Weg einer Plastiktüte

Das Leben aus Sicht einer Plastiktüte

Darf ich mich vorstellen? Ich bin eine formschöne, aber leider namenlose Plastiktüte, die schon einiges erlebt hat. Ich stamme aus einer gutbürgerlichen Fabrik und bin das 534 674. Exemplar. Na ja, geboren wurde ich eigentlich in einem Chemielabor, aber das ist lange her.

Ich erinnere mich allerdings noch gut daran, dass ich, nachdem ich die Form einer Tüte bekommen hatte und mit meinen Geschwistern auf eine Rolle aufgewickelt wurde, lange Zeit in einem engen, finsteren Karton warten musste, bis mein Leben wirklich begann.

Ausgepackt wurde ich dann in einem Supermarkt, wo ich an den Gemüsestand gelegt wurde. Schließlich wurde ich von einer Frau gepackt und zum Einpacken eines Päckchens Karotten verwendet. Als Verpackung einer Verpackung! Was für eine beleidigende Aufgabe! Aber vielleicht war das erst der Anfang einer tollen Karriere – wer weiß? Im Auto traf ich dann immerhin noch zwei meiner Geschwister und fühlte mich gleich weniger einsam.
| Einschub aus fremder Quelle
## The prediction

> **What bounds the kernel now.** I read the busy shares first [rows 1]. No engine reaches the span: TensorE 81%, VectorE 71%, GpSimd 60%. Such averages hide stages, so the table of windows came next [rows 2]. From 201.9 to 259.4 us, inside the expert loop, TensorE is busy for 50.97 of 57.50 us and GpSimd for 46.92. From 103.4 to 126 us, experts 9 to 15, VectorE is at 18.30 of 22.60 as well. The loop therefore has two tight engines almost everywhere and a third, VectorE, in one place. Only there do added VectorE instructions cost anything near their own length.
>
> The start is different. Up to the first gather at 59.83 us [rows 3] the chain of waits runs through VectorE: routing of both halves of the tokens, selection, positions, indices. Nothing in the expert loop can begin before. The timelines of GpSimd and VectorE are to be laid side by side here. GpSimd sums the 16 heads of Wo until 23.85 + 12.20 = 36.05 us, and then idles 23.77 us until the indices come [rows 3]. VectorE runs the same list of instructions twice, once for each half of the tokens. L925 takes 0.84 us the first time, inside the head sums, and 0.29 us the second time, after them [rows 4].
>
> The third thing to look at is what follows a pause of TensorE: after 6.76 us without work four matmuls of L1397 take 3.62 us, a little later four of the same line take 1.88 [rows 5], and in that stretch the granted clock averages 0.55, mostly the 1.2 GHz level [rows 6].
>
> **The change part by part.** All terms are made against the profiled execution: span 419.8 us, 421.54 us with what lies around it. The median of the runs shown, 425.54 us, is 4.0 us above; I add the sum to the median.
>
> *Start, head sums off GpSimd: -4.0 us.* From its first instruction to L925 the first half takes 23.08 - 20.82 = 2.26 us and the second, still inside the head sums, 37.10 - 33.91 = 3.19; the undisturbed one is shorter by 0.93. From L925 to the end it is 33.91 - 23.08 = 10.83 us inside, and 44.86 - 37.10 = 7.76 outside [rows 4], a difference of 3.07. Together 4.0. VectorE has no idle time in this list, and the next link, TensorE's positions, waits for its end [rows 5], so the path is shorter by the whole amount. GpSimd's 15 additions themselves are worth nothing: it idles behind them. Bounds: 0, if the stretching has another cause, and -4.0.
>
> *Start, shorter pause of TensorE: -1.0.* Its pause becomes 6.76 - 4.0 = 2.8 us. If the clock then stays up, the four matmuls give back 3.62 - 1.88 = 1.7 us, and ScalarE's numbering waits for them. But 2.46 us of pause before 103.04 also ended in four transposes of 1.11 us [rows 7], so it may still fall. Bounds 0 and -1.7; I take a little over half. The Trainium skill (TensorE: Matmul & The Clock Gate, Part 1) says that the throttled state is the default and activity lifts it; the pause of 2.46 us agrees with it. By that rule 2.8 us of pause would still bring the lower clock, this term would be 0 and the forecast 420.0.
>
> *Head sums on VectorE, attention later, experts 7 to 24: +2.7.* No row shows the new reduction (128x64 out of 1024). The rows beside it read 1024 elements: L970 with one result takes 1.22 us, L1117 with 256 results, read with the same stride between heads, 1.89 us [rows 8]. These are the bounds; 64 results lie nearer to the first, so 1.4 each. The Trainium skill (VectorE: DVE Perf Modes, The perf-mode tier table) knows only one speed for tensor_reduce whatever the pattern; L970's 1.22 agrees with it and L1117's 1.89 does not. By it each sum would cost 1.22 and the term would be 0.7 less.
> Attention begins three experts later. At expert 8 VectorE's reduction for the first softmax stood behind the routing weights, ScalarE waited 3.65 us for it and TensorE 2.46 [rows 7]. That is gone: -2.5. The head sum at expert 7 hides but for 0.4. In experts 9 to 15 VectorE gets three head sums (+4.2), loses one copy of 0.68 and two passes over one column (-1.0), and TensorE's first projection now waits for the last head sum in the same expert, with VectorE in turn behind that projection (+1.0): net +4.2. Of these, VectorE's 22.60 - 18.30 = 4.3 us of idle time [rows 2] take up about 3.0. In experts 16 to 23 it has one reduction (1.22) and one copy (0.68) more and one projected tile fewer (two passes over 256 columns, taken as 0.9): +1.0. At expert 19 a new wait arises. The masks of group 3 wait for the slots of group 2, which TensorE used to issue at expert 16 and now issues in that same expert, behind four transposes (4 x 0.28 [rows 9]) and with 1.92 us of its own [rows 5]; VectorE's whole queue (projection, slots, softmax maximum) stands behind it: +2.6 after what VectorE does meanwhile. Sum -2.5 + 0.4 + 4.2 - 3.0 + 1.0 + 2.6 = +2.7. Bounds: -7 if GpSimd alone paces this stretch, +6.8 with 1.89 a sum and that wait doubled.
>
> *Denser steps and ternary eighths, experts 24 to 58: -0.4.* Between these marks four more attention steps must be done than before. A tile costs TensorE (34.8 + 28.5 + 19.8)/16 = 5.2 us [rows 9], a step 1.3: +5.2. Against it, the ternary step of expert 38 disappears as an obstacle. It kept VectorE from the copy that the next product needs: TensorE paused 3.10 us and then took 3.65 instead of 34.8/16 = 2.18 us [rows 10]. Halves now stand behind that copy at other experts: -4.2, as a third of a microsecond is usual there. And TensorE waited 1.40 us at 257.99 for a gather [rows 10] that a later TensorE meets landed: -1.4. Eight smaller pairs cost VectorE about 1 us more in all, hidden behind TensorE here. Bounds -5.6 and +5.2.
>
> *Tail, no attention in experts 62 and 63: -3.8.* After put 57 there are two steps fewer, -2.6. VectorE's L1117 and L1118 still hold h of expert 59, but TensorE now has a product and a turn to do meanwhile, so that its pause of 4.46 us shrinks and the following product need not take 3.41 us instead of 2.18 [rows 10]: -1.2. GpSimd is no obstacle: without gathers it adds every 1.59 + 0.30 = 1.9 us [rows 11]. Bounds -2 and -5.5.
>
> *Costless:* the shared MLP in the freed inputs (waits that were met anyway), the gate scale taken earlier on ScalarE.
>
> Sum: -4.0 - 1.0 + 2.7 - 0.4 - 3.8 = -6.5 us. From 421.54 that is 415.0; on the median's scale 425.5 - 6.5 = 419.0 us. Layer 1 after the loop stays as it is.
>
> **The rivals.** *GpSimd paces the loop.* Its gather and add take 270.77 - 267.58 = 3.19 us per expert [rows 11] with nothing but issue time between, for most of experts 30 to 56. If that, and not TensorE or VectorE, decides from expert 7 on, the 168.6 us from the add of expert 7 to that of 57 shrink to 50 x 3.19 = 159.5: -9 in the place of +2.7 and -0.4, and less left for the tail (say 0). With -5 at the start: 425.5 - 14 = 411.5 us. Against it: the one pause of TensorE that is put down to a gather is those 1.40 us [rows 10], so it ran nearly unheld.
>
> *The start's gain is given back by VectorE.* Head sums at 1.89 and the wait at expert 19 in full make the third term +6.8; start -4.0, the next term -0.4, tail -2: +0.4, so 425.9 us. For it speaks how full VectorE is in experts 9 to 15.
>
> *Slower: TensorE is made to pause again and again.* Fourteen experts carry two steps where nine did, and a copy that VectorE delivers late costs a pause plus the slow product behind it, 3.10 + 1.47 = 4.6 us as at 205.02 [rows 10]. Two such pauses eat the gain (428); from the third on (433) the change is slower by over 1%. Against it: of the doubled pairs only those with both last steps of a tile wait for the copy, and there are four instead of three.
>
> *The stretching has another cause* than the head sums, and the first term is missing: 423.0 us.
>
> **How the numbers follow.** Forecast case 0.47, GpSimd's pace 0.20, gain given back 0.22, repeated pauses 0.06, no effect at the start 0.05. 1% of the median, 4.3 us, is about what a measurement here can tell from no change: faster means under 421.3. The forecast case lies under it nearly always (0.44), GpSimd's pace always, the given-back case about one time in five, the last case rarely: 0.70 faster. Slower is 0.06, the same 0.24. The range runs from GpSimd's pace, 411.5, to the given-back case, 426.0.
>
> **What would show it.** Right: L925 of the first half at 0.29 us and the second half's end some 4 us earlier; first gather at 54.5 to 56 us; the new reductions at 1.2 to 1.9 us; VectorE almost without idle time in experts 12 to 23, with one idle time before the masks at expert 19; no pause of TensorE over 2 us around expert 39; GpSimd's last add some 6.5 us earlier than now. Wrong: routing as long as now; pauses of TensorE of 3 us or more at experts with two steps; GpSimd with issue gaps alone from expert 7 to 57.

Zuhause angekommen war ich dann wohl überflüssig, denn die Frau stopfte  mich einfach in einen großen Sack. Dort traf ich allerdings noch ganz viele andere Plastikteile von unterschiedlichem Aussehen, aber auch mir völlig Unbekanntes, so zum Beispiel silbern glitzernde Folie – die gefiel mir besonders gut.

Nach einer Weile wurden wir dann raus in die Kälte gestellt, wo wir bald unsanft in einen großen Wagen geschmissen wurden. Als nächste Station meiner Reise kam ein Trichter an die Reihe, dann ein sich bewegendes Band. Leider verlor ich hier meine Freunde der letzten Tage im Getümmel, als der Sack, in dem wir lagen, aufgerissen wurde. Dafür konnte ich jetzt die Förderbandfahrt direkt genießen. Hui macht das Spaß!
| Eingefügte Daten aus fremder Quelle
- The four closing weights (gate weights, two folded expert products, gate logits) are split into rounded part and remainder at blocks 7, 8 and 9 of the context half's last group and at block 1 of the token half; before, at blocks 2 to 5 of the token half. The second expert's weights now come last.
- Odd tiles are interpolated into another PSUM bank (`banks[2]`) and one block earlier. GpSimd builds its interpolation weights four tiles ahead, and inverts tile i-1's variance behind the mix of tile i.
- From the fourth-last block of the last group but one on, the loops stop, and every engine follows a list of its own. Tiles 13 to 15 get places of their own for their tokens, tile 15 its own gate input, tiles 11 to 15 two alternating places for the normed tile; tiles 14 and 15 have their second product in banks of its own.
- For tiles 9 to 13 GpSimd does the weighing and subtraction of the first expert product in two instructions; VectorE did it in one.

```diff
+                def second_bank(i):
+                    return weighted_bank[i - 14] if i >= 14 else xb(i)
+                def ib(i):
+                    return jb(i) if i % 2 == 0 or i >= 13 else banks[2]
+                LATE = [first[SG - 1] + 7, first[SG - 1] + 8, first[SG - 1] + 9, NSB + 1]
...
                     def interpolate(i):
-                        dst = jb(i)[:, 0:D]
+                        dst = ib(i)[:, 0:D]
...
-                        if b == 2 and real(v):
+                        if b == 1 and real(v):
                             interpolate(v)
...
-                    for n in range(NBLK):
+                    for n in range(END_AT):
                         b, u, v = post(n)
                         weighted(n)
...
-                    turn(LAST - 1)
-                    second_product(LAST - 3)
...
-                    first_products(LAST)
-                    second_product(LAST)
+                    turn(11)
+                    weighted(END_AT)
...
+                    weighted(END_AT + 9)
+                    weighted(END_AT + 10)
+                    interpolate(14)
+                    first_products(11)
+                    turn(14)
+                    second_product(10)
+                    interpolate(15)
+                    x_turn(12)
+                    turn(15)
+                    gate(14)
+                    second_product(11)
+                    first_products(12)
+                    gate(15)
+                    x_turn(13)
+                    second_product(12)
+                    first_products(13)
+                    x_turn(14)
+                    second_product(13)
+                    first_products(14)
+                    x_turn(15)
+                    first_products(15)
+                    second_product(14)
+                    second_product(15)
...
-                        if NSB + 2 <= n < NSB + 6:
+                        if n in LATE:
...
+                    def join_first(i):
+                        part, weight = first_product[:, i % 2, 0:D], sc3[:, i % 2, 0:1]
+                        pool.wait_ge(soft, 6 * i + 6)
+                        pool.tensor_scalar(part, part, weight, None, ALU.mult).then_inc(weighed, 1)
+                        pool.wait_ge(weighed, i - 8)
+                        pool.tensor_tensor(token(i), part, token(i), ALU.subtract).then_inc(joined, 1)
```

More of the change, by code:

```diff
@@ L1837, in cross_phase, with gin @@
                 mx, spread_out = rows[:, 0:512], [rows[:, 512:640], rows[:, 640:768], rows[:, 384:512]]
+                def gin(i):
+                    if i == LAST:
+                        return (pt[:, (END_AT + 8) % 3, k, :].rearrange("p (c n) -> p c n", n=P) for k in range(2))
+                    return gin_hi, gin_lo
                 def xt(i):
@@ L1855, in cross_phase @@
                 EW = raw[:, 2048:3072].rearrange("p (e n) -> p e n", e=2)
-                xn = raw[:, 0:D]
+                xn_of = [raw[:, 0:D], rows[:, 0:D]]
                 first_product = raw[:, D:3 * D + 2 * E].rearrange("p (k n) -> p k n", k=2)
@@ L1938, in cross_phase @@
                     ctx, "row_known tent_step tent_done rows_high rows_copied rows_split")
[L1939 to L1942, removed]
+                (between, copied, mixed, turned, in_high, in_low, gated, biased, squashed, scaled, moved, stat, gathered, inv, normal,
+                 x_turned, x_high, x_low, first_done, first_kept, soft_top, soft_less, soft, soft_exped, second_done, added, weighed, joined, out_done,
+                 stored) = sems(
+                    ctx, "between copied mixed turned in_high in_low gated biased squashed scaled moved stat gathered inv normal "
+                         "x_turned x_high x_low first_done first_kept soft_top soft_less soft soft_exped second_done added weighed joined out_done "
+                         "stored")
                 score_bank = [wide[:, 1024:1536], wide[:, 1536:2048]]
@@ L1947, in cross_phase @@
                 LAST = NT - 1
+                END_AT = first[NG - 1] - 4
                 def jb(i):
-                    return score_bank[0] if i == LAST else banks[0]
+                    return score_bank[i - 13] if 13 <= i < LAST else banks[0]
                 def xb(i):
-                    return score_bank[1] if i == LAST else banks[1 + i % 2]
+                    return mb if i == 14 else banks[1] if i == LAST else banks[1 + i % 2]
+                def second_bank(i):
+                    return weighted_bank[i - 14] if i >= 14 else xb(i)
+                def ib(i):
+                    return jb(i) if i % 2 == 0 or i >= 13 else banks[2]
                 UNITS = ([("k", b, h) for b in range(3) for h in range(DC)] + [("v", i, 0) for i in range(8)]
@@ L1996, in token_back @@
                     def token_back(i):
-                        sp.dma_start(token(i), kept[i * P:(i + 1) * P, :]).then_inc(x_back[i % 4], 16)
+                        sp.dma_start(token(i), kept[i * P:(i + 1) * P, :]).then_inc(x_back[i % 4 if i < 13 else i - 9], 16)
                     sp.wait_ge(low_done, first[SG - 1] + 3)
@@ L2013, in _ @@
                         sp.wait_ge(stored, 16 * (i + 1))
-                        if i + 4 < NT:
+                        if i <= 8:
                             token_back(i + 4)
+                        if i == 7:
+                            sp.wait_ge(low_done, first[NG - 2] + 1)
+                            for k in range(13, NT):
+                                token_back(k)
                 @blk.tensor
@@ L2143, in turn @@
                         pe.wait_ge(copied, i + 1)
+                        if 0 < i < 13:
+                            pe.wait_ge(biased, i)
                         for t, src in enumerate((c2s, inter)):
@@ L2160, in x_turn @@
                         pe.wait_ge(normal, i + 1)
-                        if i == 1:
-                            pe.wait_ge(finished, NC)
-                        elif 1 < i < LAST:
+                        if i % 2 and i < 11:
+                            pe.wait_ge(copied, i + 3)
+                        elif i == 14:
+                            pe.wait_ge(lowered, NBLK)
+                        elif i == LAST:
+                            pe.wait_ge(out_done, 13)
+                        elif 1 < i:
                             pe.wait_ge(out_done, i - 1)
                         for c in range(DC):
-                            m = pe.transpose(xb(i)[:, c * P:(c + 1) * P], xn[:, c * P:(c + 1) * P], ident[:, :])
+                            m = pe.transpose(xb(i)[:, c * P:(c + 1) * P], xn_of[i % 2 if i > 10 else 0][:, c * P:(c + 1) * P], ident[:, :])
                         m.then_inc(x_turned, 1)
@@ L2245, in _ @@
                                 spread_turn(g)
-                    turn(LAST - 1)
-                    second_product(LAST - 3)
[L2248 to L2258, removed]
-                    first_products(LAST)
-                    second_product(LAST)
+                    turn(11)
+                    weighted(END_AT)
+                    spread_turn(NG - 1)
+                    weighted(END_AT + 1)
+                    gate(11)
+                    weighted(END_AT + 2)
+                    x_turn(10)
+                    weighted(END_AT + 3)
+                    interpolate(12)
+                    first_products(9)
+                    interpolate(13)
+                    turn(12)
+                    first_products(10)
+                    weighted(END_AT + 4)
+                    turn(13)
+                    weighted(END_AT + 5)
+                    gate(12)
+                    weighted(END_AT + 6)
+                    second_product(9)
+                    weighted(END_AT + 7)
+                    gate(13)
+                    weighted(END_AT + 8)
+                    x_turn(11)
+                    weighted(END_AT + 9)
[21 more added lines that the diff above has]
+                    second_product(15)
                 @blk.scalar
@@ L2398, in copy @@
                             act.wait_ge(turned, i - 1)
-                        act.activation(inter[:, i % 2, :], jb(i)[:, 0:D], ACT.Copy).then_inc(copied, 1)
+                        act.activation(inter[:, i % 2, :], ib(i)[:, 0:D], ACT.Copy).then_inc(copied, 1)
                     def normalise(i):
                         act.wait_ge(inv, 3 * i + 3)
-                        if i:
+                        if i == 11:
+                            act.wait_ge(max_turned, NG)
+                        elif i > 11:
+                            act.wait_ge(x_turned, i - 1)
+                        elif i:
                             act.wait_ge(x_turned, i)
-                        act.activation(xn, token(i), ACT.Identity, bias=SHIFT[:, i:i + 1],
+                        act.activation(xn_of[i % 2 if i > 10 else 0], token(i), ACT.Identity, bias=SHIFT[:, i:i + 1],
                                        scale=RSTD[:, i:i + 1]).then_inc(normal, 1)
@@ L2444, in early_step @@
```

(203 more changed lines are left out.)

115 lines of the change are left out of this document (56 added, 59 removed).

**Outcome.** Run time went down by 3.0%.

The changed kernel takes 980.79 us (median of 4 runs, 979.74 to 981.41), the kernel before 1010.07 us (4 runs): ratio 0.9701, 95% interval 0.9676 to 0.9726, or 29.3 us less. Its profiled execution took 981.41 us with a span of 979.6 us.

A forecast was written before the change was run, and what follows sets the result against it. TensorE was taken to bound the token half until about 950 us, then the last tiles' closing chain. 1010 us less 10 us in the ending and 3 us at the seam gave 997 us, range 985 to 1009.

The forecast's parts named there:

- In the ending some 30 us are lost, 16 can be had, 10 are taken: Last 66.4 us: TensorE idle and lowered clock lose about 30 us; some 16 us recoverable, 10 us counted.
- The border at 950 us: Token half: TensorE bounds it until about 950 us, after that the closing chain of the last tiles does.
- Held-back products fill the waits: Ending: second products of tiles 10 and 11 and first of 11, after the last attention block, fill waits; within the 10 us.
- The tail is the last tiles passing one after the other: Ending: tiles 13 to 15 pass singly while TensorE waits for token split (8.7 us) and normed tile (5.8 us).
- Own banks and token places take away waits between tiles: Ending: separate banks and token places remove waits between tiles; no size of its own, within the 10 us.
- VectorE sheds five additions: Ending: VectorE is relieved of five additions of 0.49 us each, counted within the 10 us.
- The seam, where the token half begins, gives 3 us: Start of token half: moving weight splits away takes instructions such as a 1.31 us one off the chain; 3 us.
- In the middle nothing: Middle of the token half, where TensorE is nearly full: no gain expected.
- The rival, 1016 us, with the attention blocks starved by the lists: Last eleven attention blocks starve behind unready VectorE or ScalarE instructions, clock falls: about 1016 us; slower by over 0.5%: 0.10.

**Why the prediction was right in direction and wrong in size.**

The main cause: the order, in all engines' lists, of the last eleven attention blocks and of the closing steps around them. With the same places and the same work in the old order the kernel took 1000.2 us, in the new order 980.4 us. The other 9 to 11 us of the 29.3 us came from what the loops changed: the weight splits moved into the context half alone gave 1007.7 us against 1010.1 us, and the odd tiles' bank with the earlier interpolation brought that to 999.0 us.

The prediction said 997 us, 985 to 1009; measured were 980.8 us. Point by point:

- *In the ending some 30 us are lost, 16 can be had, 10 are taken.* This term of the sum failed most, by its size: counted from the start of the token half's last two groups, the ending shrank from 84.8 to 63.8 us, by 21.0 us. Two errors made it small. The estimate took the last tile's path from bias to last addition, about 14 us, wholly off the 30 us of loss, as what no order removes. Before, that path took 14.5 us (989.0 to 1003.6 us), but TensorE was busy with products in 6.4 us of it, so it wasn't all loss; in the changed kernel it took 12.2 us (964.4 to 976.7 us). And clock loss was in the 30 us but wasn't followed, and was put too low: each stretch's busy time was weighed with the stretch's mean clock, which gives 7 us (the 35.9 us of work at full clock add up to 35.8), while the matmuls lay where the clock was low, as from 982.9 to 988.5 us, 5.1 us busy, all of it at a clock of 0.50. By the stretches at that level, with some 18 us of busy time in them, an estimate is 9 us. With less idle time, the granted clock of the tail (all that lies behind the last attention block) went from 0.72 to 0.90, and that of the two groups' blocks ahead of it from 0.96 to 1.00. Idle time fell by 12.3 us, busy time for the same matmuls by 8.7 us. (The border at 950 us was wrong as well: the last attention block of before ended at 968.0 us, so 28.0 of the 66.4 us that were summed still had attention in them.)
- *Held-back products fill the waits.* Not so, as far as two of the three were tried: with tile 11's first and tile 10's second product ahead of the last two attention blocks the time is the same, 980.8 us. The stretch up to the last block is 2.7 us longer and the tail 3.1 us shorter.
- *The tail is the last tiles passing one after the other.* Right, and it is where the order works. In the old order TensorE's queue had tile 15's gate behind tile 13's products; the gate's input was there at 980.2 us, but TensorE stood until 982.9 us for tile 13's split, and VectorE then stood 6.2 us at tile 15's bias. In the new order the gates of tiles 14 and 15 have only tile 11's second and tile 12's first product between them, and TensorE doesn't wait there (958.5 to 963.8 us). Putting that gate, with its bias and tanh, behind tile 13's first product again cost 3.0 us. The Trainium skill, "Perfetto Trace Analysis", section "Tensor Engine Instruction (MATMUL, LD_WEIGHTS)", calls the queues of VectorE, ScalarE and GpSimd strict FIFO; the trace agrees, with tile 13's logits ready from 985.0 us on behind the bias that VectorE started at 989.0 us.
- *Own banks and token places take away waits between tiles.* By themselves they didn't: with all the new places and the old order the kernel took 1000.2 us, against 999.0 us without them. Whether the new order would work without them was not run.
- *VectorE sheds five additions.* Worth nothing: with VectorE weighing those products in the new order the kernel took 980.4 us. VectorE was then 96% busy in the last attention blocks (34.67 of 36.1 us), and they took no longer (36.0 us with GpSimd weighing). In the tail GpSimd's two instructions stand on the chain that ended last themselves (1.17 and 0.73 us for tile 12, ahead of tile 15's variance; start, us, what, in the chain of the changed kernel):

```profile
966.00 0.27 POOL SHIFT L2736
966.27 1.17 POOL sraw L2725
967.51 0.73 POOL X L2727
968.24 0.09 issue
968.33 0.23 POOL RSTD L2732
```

Ärgerlich war nur, dass immer neue Verfahren auf uns angewendet wurden, ein starker Wind zum Beispiel, der kleinere Kollegen wegpustete, mich aber nur ordentlich kitzelte. Die meisten Stationen, wie der Elektromagnet und das elektrische Feld habe ich eigentlich gar nicht gemerkt, aber einige der Mitreisenden haben sich da ganz komisch verhalten und sind nach oben weggeflogen.´Dann wurden wir mit Licht bestrahlt und alle, die dabei ähnlich wie ich reagierten, wurden in die gleiche Richtung weitergeleitet. Jetzt muss ich wohl zum unangenehmen Teil der Geschichte kommen:

Ich wurde geschreddert, gemahlen, und als ob das nicht schon genug wäre danach in heißes Wasser geschmissen! Oben schwamm dann ganz viel glibberiger Papierbrei. Für die jetzt folgende Karussellfahrt, mein absoluter, unumstrittener Lieblingsteil, hat sich aber die ganze Prozedur gelohnt. Das Wasser, in dem ich schwamm, drehte sich ganz schnell, um schwere von leichten Plastikteile trennen.

Wir schweren Teile wurden dann eingeschmolzen. Was für eine unausstehliche Hitze! Schließlich bekamen wir eine langweilige Stangenform verpasst und wurden kleingehackt, sodass nur noch Krümel übrigblieben. Ich muss zugeben, dass ich mich da schon ein bisschen in meine Kindheit mit meiner hübschen Tütenform zurücksehne. Ich hörte irgendwo jemanden sagen, dass meine jetzige  Plastikform minderwertig sei, irgendetwas von einem Qualitätsverlust, was ich sehr verletzend fand.

Als wir aber etwas später in die schönste Blumenkübelform aller Zeiten gegossen wurden, war ich doch wieder mehr als versöhnt.